The researchers also showed that no matter the size, from the small ones to the supermassive, black holes suck in matter the same way. This means that by studying smaller, close-by black holes, we can learn about the supermassive ones that live in the heart of galaxies millions of light-years away.

“Stellar-mass black holes rip mass from their companion stars, whereas supermassive black holes devour everything around them,” added Philip Kaare, the principal investigator for the IXPE mission, also at Marshall. “Yet the accretion mechanism functions much the same way.”

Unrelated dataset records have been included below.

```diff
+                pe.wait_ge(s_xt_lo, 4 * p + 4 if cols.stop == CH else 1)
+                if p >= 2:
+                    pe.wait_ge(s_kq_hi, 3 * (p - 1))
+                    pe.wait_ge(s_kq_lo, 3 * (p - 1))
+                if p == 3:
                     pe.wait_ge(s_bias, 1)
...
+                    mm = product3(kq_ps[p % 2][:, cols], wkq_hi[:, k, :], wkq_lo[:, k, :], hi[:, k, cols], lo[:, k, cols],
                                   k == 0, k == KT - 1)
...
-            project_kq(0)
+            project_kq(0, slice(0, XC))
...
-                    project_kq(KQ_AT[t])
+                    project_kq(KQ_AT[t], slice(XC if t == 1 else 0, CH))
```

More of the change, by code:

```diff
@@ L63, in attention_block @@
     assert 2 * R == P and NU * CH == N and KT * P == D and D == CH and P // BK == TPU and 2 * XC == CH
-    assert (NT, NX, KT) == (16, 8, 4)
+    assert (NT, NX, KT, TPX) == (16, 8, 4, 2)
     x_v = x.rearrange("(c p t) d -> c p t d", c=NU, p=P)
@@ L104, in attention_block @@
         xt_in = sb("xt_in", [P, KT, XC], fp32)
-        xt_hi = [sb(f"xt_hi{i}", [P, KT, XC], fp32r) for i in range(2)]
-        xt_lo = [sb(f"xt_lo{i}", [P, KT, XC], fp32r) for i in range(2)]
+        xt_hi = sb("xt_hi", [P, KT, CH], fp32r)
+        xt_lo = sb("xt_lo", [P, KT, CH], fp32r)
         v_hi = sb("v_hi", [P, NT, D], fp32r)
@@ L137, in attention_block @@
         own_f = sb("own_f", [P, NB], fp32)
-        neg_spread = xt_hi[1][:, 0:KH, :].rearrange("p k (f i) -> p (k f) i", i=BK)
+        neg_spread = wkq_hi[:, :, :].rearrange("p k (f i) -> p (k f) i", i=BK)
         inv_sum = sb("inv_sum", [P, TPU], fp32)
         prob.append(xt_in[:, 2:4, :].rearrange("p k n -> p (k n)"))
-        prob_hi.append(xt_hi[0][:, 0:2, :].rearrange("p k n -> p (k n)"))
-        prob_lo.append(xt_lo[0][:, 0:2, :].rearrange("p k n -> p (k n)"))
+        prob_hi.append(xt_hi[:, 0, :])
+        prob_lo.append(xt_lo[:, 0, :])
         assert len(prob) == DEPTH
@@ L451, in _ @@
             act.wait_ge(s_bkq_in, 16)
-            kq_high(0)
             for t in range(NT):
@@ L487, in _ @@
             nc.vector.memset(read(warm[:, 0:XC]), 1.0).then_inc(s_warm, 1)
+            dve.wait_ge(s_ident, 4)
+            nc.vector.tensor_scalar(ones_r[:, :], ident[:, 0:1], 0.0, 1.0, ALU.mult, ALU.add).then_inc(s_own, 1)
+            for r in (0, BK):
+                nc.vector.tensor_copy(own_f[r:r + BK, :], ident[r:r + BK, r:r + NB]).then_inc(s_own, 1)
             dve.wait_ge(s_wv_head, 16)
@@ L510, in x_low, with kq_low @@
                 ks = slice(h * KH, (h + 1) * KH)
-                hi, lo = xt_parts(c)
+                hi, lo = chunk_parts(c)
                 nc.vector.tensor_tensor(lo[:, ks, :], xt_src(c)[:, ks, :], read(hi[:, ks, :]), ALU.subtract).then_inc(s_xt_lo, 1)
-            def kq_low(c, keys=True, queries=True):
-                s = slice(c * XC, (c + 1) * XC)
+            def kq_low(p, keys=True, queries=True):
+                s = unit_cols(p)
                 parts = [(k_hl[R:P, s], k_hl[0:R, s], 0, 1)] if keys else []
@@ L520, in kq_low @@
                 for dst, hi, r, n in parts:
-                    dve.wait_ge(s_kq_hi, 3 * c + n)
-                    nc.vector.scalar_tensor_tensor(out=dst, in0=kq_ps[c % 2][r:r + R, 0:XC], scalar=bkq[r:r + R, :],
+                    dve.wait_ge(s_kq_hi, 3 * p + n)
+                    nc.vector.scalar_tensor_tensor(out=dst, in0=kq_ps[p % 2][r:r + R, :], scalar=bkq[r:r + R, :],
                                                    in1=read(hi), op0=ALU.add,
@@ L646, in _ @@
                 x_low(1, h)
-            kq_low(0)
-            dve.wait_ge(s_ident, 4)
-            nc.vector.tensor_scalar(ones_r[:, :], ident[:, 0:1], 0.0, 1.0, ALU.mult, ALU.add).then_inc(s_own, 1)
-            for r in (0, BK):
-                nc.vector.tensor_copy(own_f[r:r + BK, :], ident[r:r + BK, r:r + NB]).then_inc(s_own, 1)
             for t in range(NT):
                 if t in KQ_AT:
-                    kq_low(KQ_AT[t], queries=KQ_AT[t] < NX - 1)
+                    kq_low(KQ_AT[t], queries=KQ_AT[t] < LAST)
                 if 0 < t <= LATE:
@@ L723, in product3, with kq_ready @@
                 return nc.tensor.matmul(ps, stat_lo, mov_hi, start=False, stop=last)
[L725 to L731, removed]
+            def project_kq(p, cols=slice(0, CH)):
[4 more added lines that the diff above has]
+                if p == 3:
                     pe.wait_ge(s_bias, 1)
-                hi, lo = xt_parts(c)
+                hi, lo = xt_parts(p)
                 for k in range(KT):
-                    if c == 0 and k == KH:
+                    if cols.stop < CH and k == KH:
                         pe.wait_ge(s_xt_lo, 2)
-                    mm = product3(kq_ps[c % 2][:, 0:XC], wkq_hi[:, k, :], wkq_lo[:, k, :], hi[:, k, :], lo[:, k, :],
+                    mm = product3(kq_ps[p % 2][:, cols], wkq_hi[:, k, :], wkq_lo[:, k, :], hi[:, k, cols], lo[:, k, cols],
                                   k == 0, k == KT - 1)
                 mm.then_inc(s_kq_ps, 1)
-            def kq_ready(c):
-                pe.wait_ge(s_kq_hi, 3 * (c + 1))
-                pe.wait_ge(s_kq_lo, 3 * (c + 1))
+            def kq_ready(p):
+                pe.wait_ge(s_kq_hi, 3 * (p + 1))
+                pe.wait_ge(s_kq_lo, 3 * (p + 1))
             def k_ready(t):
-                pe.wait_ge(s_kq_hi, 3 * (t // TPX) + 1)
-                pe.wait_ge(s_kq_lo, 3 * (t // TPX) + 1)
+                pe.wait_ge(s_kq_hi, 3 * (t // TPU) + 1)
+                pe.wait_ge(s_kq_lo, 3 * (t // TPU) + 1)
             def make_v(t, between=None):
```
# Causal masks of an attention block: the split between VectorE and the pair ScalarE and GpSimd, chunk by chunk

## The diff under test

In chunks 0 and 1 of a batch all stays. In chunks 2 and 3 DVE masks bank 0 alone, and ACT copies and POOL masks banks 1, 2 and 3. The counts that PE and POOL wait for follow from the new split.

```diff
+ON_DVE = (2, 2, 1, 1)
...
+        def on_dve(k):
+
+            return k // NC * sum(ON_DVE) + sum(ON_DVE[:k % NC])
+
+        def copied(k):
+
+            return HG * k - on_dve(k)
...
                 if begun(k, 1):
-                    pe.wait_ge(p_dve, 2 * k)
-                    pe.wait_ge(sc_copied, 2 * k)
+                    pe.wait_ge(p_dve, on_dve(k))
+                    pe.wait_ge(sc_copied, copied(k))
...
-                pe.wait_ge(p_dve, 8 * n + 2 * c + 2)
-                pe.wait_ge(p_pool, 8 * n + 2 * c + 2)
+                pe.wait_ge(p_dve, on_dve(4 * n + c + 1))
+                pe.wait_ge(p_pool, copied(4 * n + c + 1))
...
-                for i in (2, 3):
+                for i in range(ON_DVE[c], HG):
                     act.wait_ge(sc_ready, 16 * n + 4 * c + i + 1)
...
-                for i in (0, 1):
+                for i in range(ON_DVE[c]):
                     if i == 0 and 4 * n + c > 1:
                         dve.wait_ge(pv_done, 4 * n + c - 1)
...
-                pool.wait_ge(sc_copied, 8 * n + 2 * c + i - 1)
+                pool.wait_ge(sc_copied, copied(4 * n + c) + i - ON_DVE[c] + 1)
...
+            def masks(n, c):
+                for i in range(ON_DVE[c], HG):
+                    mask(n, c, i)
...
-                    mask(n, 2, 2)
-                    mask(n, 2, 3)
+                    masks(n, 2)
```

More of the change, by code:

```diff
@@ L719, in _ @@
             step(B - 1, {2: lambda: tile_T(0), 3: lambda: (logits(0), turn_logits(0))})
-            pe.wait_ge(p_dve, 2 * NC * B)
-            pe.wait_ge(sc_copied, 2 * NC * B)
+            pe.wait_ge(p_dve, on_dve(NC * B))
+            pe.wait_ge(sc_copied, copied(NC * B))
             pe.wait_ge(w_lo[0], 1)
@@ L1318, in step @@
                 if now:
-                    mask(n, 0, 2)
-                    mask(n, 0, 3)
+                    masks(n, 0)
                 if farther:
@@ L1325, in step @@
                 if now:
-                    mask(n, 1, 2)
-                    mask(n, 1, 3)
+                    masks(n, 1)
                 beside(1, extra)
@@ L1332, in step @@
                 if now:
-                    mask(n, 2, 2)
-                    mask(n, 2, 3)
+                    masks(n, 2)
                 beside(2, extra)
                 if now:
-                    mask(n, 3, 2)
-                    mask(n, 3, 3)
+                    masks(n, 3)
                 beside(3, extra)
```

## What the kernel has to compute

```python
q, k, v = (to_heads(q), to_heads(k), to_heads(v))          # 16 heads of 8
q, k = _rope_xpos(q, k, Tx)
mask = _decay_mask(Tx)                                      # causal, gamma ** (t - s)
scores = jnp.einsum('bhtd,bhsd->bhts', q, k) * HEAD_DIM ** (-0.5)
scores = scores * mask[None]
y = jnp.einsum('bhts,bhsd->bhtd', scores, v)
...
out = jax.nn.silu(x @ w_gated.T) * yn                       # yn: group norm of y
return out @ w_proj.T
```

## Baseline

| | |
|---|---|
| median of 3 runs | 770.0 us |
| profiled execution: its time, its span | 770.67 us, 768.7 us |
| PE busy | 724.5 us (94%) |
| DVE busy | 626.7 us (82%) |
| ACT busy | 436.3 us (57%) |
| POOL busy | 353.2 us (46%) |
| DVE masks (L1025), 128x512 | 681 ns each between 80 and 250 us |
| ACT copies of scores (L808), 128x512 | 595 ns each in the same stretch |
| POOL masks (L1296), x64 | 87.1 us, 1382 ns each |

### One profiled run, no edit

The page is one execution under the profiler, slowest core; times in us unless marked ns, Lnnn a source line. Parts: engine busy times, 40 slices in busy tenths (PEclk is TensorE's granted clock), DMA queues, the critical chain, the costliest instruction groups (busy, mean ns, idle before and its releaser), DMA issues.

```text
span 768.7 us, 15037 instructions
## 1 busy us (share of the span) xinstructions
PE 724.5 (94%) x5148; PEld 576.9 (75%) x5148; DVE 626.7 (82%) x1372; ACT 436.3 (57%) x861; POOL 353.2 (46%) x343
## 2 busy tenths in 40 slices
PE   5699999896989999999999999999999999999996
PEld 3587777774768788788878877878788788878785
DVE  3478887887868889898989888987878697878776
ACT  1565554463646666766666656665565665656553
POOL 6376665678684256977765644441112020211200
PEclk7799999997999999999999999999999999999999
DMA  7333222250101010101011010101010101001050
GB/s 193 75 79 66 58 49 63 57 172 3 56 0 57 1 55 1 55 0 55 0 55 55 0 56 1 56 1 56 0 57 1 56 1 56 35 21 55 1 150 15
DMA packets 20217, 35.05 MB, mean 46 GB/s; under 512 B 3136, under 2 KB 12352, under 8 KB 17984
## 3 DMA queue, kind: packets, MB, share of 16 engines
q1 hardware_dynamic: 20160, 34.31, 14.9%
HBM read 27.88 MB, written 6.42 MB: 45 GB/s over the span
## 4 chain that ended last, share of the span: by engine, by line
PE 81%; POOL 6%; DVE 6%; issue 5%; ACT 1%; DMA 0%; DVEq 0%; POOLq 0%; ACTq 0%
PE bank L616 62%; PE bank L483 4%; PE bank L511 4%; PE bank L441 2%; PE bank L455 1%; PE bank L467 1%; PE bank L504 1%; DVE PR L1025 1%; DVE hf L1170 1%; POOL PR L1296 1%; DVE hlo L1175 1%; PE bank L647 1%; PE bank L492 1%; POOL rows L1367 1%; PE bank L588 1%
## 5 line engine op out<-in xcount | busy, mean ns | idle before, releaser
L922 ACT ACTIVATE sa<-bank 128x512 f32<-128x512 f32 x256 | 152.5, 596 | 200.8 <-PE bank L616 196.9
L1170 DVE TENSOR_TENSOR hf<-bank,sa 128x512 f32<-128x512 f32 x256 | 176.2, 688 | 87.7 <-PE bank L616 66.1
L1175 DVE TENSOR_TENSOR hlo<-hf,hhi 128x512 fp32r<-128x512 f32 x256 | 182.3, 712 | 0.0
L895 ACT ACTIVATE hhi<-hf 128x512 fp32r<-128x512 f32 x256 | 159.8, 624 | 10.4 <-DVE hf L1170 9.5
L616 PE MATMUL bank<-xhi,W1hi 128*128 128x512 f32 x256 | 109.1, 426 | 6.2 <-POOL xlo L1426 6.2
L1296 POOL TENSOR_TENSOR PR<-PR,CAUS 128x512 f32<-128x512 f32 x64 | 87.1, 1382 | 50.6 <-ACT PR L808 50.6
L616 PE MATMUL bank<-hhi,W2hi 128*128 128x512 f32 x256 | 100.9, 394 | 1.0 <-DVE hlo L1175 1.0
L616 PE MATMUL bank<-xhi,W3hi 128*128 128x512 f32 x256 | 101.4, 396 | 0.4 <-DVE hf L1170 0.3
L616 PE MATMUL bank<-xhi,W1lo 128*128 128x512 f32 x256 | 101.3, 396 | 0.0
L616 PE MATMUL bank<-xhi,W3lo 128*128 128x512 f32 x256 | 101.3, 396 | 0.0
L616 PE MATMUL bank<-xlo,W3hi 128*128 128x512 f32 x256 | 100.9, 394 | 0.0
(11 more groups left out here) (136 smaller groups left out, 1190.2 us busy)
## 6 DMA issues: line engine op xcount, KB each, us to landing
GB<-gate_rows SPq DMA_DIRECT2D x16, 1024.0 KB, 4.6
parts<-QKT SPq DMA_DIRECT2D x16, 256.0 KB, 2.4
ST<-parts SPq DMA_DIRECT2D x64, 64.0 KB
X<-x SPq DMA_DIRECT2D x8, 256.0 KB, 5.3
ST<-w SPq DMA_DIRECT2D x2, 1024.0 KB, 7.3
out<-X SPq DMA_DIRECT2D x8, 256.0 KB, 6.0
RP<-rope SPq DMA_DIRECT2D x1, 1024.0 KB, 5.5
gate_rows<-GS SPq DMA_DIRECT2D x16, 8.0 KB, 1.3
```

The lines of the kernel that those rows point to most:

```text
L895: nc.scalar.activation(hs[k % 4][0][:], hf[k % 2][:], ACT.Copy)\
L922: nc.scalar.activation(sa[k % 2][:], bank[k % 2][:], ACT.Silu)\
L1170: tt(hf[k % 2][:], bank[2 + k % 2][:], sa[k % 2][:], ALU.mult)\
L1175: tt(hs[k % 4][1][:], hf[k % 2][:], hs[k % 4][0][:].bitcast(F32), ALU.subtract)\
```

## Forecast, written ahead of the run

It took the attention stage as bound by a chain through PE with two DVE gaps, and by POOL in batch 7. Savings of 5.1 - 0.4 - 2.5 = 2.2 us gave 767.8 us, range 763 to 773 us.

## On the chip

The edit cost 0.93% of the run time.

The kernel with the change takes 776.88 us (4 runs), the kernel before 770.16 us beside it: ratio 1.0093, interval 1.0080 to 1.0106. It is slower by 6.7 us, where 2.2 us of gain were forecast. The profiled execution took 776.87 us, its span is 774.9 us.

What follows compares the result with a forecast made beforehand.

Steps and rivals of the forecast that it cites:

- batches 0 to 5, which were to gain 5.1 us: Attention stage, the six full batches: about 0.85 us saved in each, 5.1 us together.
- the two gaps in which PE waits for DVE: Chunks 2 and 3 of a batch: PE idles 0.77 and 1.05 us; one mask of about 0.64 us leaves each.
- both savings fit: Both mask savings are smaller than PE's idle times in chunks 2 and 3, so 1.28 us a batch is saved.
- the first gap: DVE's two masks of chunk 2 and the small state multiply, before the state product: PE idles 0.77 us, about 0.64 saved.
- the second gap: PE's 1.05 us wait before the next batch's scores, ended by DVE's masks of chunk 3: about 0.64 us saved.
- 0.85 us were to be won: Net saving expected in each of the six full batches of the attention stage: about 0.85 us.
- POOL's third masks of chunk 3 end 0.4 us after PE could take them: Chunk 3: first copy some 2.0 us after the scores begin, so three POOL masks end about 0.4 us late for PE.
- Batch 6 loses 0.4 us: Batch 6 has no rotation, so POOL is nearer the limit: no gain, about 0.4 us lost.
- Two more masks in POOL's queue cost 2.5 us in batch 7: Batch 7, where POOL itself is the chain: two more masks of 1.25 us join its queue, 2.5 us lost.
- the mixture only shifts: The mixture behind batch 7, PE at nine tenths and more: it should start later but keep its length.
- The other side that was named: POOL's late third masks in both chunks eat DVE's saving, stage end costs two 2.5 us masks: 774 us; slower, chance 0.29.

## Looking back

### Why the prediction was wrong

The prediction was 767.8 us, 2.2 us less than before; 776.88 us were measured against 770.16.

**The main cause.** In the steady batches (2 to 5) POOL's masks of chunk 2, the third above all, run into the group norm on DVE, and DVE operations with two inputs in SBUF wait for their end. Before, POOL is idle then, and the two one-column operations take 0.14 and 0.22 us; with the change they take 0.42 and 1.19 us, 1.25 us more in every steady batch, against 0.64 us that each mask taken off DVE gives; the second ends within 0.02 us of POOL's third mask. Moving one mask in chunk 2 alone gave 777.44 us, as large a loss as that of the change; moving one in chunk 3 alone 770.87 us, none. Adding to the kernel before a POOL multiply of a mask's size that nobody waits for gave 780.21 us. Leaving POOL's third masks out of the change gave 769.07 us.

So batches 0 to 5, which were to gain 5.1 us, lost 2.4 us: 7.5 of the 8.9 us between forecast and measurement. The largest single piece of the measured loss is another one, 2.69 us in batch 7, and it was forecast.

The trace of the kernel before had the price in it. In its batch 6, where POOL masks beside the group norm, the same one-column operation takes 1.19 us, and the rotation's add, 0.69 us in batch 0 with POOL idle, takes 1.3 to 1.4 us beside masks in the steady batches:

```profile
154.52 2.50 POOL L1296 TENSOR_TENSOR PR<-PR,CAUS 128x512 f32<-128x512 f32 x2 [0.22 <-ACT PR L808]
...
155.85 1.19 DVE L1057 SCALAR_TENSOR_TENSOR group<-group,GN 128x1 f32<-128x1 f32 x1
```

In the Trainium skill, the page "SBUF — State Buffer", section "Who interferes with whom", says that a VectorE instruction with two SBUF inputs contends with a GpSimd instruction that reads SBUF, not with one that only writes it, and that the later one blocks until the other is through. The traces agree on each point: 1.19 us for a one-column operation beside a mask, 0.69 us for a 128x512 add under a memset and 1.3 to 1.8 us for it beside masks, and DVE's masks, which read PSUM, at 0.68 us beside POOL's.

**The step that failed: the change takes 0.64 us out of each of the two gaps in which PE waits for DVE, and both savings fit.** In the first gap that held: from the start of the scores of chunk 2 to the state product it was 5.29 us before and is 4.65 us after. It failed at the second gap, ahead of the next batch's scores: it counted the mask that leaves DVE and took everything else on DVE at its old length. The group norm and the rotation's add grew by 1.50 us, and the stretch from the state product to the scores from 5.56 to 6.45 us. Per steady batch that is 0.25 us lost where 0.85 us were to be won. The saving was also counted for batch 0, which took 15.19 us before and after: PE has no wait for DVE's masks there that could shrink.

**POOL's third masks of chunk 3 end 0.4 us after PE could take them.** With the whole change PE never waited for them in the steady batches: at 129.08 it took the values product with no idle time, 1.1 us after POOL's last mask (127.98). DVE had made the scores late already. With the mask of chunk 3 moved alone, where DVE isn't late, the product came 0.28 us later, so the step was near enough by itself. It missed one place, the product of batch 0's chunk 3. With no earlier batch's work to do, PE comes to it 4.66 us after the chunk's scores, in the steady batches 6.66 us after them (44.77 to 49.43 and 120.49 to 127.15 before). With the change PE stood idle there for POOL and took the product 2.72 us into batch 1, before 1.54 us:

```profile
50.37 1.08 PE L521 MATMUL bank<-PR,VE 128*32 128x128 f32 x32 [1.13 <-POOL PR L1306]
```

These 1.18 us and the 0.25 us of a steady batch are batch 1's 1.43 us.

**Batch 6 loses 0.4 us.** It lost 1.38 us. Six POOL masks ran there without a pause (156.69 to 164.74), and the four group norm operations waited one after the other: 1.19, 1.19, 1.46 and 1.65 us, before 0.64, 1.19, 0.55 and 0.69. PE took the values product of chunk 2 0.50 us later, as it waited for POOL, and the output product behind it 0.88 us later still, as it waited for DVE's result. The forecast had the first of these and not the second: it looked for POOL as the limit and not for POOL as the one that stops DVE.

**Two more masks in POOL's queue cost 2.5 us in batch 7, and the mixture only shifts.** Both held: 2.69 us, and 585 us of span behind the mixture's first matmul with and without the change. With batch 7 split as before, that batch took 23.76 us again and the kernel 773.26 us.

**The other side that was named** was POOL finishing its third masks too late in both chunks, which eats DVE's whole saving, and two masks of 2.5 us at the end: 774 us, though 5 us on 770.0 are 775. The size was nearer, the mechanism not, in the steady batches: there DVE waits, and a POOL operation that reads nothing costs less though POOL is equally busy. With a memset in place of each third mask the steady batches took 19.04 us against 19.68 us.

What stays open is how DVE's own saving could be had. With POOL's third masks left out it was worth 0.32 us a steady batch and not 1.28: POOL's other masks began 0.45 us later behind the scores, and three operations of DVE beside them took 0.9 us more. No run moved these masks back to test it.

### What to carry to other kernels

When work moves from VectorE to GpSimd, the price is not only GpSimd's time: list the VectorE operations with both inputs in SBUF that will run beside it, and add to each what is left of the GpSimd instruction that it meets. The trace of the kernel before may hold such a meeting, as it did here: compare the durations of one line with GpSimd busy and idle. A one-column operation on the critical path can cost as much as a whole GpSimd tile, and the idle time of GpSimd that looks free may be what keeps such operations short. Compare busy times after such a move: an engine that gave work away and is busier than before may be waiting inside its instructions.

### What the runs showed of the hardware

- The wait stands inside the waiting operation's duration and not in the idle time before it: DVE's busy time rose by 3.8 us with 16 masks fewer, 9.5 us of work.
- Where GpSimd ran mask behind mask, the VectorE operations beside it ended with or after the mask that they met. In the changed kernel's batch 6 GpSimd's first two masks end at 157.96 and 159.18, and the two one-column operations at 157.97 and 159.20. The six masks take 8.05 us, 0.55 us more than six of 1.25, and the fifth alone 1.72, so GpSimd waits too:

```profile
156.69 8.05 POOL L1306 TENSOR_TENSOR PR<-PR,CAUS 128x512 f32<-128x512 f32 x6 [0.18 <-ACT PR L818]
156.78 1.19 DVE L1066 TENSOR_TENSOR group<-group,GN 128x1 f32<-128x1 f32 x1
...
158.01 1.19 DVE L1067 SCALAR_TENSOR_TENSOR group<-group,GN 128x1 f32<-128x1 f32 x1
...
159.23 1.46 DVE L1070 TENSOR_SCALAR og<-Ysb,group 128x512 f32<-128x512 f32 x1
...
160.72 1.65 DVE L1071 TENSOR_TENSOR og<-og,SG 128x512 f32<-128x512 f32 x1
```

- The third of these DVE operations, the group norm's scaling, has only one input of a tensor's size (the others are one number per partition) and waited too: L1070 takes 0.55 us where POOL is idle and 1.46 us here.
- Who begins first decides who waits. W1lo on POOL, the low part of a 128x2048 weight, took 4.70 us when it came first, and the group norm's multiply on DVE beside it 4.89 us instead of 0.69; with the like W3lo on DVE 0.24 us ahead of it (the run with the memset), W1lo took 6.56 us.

“IXPE has provided the first opportunity in a long time for X-ray astronomy to reveal the underlying processes of accretion and unlock new findings about black holes,” Saade added.

It is X-ray polarization that IXPE can spot. Light is polarized when its waves are forced to oscillate on a specific plane. Magnetic fields and other interactions present around black holes can polarize light and the observatory uses this polarization to map the shape and structure surrounding the black holes.

The study is published in The Astrophysical Journal.